**Exercise:**
Only a number is expected here: the count of lines in the data that contain "already".

####################

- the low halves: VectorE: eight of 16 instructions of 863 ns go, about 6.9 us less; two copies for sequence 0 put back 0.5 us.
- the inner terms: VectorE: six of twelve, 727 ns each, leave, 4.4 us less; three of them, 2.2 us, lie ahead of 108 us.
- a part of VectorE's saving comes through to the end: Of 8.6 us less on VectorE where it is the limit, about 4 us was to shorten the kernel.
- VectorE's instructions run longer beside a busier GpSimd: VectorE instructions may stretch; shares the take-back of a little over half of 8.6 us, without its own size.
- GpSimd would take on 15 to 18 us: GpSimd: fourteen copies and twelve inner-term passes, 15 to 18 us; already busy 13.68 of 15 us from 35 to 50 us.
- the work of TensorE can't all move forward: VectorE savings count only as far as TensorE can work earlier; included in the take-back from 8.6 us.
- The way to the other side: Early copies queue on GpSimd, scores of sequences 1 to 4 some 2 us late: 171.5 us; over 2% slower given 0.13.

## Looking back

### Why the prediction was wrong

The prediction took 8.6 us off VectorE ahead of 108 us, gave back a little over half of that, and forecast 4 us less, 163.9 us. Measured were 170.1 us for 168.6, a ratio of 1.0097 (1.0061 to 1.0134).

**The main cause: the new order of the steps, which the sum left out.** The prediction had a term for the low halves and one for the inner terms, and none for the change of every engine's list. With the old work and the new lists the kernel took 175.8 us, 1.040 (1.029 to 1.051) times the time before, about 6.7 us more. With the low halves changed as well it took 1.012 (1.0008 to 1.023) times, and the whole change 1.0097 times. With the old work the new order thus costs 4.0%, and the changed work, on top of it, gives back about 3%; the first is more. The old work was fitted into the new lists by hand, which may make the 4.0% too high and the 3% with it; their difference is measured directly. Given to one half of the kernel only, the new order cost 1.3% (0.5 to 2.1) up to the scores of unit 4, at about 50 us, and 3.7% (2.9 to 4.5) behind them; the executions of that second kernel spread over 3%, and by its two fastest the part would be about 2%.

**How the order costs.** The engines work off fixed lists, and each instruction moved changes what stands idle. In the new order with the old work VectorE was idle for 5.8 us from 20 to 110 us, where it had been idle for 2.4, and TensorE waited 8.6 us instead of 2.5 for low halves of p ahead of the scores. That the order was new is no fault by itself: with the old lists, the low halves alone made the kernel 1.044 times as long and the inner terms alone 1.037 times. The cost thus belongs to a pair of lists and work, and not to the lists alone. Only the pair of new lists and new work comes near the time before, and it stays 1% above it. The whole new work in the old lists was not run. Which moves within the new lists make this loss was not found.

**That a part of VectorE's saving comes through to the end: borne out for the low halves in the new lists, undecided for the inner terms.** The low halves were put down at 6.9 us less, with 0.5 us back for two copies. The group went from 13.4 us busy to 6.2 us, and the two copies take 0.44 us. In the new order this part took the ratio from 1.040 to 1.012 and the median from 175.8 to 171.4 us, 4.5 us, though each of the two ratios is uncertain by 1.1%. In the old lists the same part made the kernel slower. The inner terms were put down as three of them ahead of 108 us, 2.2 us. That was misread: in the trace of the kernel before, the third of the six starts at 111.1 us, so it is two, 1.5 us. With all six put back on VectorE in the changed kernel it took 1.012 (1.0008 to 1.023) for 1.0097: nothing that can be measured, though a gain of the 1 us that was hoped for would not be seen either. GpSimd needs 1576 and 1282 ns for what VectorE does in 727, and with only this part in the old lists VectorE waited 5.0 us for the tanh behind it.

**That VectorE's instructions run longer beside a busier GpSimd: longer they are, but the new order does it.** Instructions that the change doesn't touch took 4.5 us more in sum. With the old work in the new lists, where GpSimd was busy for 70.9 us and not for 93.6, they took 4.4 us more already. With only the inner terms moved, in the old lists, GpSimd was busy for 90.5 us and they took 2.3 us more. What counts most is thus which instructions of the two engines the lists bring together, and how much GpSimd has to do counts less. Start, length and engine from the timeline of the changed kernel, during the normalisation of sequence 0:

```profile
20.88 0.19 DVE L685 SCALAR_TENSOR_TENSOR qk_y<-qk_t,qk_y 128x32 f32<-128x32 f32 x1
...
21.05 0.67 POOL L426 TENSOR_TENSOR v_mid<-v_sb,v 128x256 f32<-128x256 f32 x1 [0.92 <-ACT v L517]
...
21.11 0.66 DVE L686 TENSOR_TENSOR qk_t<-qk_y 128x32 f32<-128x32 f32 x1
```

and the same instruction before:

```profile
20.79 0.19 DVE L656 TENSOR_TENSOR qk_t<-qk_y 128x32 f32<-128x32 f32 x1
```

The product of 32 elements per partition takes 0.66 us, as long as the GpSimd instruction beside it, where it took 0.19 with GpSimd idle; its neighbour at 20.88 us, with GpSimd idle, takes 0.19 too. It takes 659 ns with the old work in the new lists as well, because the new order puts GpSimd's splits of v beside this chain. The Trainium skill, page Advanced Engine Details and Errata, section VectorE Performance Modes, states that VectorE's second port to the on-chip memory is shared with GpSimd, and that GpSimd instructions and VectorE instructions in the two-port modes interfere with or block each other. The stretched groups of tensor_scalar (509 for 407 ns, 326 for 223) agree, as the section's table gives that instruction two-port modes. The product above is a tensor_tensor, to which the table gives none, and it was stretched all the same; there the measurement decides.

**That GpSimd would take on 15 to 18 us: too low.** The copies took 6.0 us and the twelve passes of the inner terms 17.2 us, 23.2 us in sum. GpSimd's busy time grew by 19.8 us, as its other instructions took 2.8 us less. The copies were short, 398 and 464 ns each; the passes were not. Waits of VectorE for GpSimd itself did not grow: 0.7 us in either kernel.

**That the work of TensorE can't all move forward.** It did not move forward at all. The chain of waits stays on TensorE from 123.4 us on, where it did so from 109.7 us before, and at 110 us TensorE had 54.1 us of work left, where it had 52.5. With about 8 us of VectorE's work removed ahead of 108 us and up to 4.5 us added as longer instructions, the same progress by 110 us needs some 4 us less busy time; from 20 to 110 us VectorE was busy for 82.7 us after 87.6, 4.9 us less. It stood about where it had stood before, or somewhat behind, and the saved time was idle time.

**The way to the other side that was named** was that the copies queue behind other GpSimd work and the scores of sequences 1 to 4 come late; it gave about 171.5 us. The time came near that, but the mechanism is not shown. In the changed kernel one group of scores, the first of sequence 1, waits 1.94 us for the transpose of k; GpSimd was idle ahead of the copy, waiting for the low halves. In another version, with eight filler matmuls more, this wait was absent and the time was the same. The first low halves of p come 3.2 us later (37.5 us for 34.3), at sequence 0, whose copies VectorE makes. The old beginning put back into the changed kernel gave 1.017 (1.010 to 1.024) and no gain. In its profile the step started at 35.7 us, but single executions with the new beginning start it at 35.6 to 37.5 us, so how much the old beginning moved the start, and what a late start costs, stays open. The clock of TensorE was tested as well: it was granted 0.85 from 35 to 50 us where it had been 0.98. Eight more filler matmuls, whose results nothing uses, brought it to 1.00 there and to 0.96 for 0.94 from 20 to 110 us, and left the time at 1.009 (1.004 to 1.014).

####################

**Solved exercise:**
2